Cimigenoside enhances Taxol chemosensitivity in triple-negative breast cancer via the γ-secretase/RBPJ-PXR axis.

[BACKGROUND AND PURPOSE] Previous studies have found that activation of the γ-secretase/NICD-PXR/Notch pathway can induce Taxol resistance in triple-negative breast cancer (TNBC) to limit its therapeutic effect. Accordingly, inhibition of the γ-secretase/Notch pathway maybe an effective strategy to enhance Taxol chemosensitivity in TNBC. We have already found that cimigenoside (CG), the active ingredient of Cimicifuga dahurica (Turcz.) Maxim, can inhibit γ-secretase activity.

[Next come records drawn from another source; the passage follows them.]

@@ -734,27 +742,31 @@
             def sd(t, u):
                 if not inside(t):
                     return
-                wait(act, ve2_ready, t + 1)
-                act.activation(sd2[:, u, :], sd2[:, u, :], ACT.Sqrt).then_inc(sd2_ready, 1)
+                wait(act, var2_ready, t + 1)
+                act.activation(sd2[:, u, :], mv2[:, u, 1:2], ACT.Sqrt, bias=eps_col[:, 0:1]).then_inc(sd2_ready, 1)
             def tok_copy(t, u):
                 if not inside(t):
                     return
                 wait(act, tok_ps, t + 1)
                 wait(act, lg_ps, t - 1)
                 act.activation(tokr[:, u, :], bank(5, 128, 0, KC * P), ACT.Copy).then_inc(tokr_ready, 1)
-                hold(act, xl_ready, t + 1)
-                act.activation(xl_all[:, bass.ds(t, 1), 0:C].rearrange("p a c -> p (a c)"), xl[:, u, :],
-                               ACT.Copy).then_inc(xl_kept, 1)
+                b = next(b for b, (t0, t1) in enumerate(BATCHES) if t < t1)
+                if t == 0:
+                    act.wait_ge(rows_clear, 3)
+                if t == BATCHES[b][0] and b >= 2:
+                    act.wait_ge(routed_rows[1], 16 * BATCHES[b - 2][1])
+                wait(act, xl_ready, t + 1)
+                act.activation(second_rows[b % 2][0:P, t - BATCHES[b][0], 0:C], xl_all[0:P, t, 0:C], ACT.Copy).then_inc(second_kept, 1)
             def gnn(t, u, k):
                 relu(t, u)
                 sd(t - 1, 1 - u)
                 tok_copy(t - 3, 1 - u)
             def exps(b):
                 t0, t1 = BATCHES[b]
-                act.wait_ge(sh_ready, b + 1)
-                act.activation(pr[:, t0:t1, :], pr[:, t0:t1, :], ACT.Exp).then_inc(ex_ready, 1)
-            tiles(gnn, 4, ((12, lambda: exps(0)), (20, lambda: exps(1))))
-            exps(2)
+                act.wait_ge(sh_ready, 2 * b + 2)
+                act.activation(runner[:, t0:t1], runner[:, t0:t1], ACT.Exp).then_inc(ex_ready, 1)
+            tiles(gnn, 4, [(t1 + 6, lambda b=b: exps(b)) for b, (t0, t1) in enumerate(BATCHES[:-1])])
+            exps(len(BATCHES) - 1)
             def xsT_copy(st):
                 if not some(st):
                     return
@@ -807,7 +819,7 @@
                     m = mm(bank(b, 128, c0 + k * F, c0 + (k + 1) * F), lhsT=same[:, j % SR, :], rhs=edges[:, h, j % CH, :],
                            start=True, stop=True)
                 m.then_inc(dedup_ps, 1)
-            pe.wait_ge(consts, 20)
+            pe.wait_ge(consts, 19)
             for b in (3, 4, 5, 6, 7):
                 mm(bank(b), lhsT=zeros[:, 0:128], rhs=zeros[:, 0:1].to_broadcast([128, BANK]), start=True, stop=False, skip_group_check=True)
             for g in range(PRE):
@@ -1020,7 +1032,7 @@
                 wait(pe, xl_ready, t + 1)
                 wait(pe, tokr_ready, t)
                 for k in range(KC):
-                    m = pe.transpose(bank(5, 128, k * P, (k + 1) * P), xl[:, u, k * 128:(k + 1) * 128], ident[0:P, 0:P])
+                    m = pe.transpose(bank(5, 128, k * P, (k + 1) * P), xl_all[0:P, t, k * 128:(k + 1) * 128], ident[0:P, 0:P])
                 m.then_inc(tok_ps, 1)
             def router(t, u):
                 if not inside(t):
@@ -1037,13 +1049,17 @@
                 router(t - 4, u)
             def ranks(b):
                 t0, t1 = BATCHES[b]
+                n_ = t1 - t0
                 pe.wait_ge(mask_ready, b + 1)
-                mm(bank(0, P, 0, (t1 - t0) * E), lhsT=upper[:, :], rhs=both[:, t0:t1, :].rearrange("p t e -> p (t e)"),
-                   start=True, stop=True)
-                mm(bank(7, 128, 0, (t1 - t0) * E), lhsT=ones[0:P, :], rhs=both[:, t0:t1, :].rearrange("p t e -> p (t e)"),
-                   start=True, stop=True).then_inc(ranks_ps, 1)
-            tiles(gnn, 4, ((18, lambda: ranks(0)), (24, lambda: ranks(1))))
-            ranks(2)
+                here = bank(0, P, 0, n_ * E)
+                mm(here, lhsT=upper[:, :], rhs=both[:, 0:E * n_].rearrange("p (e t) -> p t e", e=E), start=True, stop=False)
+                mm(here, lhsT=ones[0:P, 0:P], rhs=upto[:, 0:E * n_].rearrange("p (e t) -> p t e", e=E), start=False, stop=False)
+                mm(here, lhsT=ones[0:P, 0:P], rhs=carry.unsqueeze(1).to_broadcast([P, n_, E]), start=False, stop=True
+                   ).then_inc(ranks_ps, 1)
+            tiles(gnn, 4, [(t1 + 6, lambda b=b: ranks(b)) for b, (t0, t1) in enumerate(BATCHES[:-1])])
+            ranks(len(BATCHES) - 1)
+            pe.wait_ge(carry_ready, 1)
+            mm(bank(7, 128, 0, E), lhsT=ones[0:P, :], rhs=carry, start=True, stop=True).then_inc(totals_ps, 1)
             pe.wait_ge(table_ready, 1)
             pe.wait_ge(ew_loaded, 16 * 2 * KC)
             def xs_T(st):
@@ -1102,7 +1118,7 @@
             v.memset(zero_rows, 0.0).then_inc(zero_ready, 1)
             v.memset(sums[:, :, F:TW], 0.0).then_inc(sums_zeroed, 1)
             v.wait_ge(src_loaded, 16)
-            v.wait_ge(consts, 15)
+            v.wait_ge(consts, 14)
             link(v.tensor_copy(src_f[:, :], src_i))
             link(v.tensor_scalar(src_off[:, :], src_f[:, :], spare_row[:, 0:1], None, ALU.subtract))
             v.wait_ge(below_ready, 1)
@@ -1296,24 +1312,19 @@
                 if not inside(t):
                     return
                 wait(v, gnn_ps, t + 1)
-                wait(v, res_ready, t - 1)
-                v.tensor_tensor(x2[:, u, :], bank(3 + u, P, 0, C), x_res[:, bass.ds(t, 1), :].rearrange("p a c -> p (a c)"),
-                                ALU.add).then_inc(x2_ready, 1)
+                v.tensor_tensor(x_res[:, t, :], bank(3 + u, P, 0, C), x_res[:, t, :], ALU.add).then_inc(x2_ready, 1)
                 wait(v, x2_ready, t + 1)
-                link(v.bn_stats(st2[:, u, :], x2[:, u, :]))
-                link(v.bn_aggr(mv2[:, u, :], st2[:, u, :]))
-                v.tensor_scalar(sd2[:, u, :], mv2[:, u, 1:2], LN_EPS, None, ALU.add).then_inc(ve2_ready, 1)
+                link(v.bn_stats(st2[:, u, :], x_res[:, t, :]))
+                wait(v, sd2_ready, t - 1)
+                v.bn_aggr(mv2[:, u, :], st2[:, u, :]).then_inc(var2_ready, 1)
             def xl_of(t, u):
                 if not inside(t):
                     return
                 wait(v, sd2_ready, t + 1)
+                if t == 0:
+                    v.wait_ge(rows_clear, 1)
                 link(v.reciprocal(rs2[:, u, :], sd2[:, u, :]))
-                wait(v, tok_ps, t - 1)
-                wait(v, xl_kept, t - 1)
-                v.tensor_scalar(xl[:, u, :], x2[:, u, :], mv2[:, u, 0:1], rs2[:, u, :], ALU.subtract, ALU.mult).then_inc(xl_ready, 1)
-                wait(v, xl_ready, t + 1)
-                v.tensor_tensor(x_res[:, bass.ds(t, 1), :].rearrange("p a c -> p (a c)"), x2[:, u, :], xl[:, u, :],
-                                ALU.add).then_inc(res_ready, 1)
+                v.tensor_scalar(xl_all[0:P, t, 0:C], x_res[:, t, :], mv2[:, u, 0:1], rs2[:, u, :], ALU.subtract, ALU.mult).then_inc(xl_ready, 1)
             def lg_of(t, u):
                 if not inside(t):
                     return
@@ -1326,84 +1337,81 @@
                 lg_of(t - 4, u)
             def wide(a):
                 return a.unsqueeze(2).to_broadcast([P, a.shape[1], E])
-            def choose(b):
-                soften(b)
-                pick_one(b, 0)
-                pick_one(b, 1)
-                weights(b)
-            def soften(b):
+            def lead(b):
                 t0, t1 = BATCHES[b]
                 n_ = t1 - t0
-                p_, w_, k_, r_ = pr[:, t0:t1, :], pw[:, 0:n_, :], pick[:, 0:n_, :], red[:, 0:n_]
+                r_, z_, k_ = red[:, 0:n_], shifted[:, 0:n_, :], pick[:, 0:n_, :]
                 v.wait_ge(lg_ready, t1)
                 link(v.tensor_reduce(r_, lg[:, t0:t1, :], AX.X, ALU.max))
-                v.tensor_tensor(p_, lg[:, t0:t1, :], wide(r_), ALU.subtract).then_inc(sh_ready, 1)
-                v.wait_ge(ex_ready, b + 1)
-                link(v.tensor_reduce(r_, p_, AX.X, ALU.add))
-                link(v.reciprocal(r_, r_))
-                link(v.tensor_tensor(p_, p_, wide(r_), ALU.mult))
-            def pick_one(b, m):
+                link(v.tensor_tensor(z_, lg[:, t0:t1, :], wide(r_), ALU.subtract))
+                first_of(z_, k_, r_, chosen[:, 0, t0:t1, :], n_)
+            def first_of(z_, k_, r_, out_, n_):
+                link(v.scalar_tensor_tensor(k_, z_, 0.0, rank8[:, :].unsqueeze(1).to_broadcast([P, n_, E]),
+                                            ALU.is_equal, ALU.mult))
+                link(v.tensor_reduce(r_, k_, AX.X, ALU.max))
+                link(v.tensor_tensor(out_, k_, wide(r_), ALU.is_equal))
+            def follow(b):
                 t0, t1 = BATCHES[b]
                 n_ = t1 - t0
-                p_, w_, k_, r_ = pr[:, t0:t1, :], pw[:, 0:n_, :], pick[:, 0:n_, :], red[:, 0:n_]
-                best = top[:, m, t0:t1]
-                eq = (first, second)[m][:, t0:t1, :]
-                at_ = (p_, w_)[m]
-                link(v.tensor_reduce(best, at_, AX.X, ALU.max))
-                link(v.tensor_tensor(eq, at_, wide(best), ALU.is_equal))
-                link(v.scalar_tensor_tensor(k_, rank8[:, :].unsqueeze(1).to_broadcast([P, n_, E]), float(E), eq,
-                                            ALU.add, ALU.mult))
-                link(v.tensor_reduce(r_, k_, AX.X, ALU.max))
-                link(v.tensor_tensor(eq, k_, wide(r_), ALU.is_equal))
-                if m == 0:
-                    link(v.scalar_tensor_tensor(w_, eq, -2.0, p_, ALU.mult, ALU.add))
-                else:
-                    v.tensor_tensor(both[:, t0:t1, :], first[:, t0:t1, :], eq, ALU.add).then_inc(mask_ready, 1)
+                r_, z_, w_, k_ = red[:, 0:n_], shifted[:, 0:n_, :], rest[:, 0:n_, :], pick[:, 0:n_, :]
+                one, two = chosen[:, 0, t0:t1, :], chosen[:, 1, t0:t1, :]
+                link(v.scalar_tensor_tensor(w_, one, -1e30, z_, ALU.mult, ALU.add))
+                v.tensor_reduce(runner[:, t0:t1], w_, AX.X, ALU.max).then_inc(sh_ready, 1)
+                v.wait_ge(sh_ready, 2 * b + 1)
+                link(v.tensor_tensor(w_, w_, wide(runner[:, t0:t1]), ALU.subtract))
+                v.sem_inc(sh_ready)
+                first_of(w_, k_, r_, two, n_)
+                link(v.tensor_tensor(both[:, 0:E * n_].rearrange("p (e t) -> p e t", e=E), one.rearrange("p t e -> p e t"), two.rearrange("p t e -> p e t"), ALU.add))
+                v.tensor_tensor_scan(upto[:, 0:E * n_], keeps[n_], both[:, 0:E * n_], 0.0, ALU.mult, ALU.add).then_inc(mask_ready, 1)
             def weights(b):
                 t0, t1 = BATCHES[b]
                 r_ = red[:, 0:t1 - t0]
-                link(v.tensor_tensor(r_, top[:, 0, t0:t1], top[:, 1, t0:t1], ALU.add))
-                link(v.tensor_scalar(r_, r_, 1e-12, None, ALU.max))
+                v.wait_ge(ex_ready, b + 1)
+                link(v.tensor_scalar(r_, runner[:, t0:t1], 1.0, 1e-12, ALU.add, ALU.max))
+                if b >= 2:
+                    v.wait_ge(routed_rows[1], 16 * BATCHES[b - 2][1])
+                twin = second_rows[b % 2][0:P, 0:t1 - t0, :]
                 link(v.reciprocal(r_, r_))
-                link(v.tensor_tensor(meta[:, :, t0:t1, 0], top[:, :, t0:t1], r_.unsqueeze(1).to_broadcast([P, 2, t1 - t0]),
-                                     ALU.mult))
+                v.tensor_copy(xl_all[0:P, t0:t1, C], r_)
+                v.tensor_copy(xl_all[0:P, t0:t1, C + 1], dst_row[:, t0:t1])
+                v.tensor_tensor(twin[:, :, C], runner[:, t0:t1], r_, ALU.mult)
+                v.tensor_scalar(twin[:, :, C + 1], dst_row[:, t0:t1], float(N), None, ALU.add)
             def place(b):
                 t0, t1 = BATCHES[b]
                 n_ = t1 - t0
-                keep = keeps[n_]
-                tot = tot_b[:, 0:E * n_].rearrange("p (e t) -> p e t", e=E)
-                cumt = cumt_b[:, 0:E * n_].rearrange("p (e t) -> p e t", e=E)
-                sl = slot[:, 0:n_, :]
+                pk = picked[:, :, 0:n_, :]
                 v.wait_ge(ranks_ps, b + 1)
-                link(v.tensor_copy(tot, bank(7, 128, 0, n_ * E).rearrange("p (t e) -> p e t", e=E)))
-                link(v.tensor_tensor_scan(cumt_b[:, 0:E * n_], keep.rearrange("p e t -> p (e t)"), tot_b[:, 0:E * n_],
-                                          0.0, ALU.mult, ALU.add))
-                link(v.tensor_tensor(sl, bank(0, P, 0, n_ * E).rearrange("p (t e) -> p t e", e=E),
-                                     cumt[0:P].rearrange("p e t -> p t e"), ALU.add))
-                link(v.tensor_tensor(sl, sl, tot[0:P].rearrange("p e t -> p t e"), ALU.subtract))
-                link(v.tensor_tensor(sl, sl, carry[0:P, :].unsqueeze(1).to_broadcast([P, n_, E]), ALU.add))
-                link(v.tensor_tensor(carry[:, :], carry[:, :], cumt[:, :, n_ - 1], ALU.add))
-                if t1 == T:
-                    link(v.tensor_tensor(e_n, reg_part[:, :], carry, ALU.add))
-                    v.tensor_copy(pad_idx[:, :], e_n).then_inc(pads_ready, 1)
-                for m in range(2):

[EXPERIMENTAL APPROACH] The dynamic interaction between the natural γ-secretase inhibitor CG and γ-secretase catalytic core presenilin-1 (PSEN-1) was revealed by molecular dynamics simulations and in vitro enzyme activity experiments. The biological characterisation and in vivo role of CG in increasing Taxol sensitivity of TNBC were investigated. The regulatory effect of CG on the γ-secretase/RBPJ-PXR axis was studied through dual luciferase reporter gene assays, nuclear cytoplasmic separation experiments, and western blot assays.

[KEY RESULTS] CG stably binds to the PSEN-1 protein cavity to inhibit γ-secretase activity. In vitro studies showed that CG significantly enhanced the inhibition of cell proliferation, migration and invasion, as well as the promotion of apoptosis of MDA-MB-231/Taxol cells by Taxol. CG enhanced the inhibitory effect of Taxol on subcutaneous tumours and lung metastatic TNBC in vivo. Mechanistically, CG inhibited the transcriptional activity of RBPJ by targeting γ-secretase, interfered with the interaction between RBPJ and pregnane X receptor (PXR), down-regulated the expression of PXR-regulated metabolic enzymes and transport proteins, and enhanced the sensitivity of TNBC to Taxol.

[CONCLUSIONS AND IMPLICATIONS] We show that CG enhances the chemical sensitivity of TNBC by regulating the γ-secretase/RBPJ-PXR axis.